*** Block opens ***

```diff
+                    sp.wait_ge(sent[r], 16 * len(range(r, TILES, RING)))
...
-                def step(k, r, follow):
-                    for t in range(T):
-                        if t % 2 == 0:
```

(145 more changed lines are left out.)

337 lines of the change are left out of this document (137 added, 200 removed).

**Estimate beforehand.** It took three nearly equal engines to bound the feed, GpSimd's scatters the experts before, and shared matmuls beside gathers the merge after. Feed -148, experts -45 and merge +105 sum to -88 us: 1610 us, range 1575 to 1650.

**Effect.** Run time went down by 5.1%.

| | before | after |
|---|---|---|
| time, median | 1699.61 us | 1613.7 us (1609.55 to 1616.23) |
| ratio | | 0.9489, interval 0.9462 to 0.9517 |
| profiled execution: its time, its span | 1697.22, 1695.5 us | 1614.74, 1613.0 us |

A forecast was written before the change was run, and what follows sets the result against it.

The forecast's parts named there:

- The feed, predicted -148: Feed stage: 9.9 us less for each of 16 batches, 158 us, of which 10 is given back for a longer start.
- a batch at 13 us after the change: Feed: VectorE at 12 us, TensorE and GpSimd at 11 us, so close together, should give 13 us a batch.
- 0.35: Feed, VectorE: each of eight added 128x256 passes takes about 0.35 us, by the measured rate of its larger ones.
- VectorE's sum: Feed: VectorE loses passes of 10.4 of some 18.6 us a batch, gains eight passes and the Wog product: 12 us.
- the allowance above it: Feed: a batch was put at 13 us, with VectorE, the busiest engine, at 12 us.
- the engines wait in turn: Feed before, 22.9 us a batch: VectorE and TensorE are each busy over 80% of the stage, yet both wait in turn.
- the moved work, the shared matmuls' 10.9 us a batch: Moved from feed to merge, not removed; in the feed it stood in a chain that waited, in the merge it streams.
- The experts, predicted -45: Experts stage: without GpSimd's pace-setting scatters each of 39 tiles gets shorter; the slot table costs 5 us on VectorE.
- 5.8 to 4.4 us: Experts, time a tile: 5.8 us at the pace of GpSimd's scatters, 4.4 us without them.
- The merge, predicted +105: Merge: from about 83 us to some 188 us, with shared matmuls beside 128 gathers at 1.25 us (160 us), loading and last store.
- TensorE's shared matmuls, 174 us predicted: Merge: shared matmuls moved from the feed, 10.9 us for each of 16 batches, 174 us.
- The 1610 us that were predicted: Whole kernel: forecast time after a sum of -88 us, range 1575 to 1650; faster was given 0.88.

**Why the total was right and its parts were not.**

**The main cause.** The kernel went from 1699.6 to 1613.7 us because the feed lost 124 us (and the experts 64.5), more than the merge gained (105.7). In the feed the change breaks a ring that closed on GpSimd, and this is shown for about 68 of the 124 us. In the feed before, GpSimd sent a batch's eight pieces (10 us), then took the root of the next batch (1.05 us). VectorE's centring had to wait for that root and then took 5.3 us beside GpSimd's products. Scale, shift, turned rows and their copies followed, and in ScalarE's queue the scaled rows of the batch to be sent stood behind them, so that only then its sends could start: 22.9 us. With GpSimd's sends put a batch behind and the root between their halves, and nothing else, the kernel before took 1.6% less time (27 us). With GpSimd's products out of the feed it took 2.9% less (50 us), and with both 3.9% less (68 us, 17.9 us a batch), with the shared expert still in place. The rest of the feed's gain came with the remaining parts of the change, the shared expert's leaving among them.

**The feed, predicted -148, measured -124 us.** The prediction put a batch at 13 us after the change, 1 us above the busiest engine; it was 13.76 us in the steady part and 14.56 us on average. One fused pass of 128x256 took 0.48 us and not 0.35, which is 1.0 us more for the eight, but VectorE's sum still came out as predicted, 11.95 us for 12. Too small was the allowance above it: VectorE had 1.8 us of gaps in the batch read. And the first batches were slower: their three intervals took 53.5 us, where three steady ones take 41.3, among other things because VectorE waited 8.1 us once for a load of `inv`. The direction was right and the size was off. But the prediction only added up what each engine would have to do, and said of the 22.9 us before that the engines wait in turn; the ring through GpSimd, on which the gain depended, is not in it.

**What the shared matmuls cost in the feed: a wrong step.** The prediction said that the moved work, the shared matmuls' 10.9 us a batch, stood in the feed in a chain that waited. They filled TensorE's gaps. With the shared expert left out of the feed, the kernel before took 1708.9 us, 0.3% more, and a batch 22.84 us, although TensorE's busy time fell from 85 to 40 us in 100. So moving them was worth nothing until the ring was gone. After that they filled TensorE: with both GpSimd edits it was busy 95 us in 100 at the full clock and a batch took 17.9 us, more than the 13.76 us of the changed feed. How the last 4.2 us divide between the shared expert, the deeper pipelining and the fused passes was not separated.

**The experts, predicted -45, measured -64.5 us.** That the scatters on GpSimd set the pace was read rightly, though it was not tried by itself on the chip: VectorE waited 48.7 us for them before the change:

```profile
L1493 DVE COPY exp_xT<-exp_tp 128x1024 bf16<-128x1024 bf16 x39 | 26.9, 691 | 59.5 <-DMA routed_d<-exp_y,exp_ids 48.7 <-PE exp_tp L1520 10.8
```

*** Block closes ***
*** Block opens ***

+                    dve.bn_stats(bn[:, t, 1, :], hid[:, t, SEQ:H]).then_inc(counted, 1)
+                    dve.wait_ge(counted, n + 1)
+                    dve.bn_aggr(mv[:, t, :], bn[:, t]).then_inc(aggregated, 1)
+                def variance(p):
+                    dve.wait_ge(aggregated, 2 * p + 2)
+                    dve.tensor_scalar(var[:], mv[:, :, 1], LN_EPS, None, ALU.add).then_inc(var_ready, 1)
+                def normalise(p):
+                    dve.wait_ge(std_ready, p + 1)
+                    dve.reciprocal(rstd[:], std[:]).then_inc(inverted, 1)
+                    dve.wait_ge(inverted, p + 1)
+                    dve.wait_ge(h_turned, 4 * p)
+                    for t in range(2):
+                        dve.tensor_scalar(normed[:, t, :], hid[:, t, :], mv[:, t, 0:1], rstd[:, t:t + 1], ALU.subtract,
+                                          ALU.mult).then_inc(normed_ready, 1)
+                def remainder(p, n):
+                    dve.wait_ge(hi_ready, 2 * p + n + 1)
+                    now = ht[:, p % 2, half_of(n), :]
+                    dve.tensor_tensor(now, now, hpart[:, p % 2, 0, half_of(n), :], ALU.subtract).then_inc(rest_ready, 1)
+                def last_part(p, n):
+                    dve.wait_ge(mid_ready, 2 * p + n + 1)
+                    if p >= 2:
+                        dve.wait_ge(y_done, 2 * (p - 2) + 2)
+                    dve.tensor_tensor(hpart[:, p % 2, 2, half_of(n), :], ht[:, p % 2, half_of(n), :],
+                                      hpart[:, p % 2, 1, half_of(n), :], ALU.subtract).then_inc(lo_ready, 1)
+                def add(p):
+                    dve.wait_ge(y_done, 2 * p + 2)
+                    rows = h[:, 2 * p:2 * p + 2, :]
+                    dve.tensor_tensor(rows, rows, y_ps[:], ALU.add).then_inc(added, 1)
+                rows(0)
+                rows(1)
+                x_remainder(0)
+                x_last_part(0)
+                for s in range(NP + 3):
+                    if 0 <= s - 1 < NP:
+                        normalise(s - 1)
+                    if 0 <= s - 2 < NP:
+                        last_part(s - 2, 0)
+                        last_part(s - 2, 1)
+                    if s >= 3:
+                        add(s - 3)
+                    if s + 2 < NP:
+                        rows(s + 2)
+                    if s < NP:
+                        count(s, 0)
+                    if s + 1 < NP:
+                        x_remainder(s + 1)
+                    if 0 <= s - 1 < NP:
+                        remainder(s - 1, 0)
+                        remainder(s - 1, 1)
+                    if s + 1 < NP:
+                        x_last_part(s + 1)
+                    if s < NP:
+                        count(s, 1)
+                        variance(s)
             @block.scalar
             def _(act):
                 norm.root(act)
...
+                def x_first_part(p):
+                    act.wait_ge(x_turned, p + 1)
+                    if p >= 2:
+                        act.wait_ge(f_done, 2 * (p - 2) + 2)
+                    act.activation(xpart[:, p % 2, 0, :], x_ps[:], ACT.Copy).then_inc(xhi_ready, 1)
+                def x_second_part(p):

*** Block closes ***

Set down only the lines above that fall between the line holding "- The feed, predicted" and the line holding "- the allowance", inclusive, keeping each exact.

- The feed, predicted -148: Feed stage: 9.9 us less for each of 16 batches, 158 us, of which 10 is given back for a longer start.
- a batch at 13 us after the change: Feed: VectorE at 12 us, TensorE and GpSimd at 11 us, so close together, should give 13 us a batch.
- 0.35: Feed, VectorE: each of eight added 128x256 passes takes about 0.35 us, by the measured rate of its larger ones.
- VectorE's sum: Feed: VectorE loses passes of 10.4 of some 18.6 us a batch, gains eight passes and the Wog product: 12 us.
- the allowance above it: Feed: a batch was put at 13 us, with VectorE, the busiest engine, at 12 us.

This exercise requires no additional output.